SQL Indexes: Complete Guide to Database Performance
Master SQL indexes including B-Tree, clustered, non-clustered, composite, and covering indexes with visual diagrams and performance optimization techniques
SQL Indexes
📋 Table of Contents
- Introduction to Indexes
- How Indexes Work
- Index Types
- Creating Indexes
- Composite Indexes
- Index Performance
- Best Practices
Introduction to Indexes
SQL Indexes are data structures that improve query performance by allowing faster data retrieval.

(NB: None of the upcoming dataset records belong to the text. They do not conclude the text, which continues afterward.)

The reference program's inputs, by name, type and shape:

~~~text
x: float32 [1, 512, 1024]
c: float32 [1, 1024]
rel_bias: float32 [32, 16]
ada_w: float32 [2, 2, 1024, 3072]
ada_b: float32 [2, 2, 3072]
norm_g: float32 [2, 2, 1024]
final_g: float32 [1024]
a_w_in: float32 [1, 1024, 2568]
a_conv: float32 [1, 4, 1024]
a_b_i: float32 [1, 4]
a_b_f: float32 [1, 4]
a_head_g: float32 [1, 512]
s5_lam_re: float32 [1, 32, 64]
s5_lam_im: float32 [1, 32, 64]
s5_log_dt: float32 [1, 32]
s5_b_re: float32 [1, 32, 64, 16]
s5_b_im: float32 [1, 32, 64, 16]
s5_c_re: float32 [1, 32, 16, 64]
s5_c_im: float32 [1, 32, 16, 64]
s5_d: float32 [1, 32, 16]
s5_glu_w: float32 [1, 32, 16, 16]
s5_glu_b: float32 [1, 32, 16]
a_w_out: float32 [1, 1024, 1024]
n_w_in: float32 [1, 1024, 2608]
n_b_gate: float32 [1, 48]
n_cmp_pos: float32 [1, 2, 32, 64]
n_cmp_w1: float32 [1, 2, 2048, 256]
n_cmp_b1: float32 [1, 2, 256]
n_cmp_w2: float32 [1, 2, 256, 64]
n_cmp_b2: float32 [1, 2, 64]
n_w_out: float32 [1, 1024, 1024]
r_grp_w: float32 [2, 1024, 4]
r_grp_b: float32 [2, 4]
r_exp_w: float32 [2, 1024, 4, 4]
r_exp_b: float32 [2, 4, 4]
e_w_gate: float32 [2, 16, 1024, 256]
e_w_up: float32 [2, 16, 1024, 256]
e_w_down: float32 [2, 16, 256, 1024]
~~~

┌─────────────────────────────────────────────────────────┐
│ Without Index vs With Index │
├─────────────────────────────────────────────────────────┤
│ │
│ WITHOUT INDEX (Full Table Scan) │
│ ┌──────────────────────────────────────────┐ │
│ │ Row 1 → Row 2 → Row 3 → ... → Row 1000 │ │
│ └──────────────────────────────────────────┘ │
│ Time: O(n) - Linear search │
│ │
│ WITH INDEX (B-Tree Lookup) │
│ ┌──────────────────────────────────────────┐ │
│ │ Root → Branch → Leaf │ │
│ └──────────────────────────────────────────┘ │
│ Time: O(log n) - Logarithmic search │
│ │
└─────────────────────────────────────────────────────────┘
Why Use Indexes?
| Benefit | Description | Impact |
|---|---|---|
| Faster Queries | Reduces data scan time | 10-100x faster |
| Efficient Sorting | Pre-sorted data structure | Eliminates sort operations |
| Quick Lookups | Direct data access | Constant time for unique keys |
| Join Performance | Speeds up table joins | Significant improvement |
Trade-offs
| Pros | Cons |
|---|---|
| ✅ Faster SELECT queries | ❌ Slower INSERT/UPDATE/DELETE |
| ✅ Efficient WHERE clauses | ❌ Additional storage space |
| ✅ Quick ORDER BY | ❌ Index maintenance overhead |
| ✅ Improved JOIN performance | ❌ Can slow down writes |
How Indexes Work
B-Tree Index Structure
[50]
/ \
/ \
[25] [75]
/ \ / \
/ \ / \
[10,20] [30,40] [60,70] [80,90]
| | | | | | | |
Data Data Data Data
B-Tree Properties:
- Balanced tree structure
- Sorted keys for efficient searching
- Logarithmic search time O(log n)
- Self-balancing on insertions/deletions
Index Lookup Process
┌─────────────────────────────────────────────────────────┐
│ Index Lookup Steps │
└─────────────────────────────────────────────────────────┘
1. Query: SELECT * FROM users WHERE user_id = 42
2. Index Traversal:
Root Node → Compare 42 with 50 → Go LEFT
Branch Node → Compare 42 with 25 → Go RIGHT
Leaf Node → Find 42 → Get Row Pointer
3. Data Retrieval:
Follow pointer → Fetch actual row data
Total: 3-4 disk reads vs 1000+ without index
Index Types
1. Clustered Index
Physical order of data matches index order. One per table.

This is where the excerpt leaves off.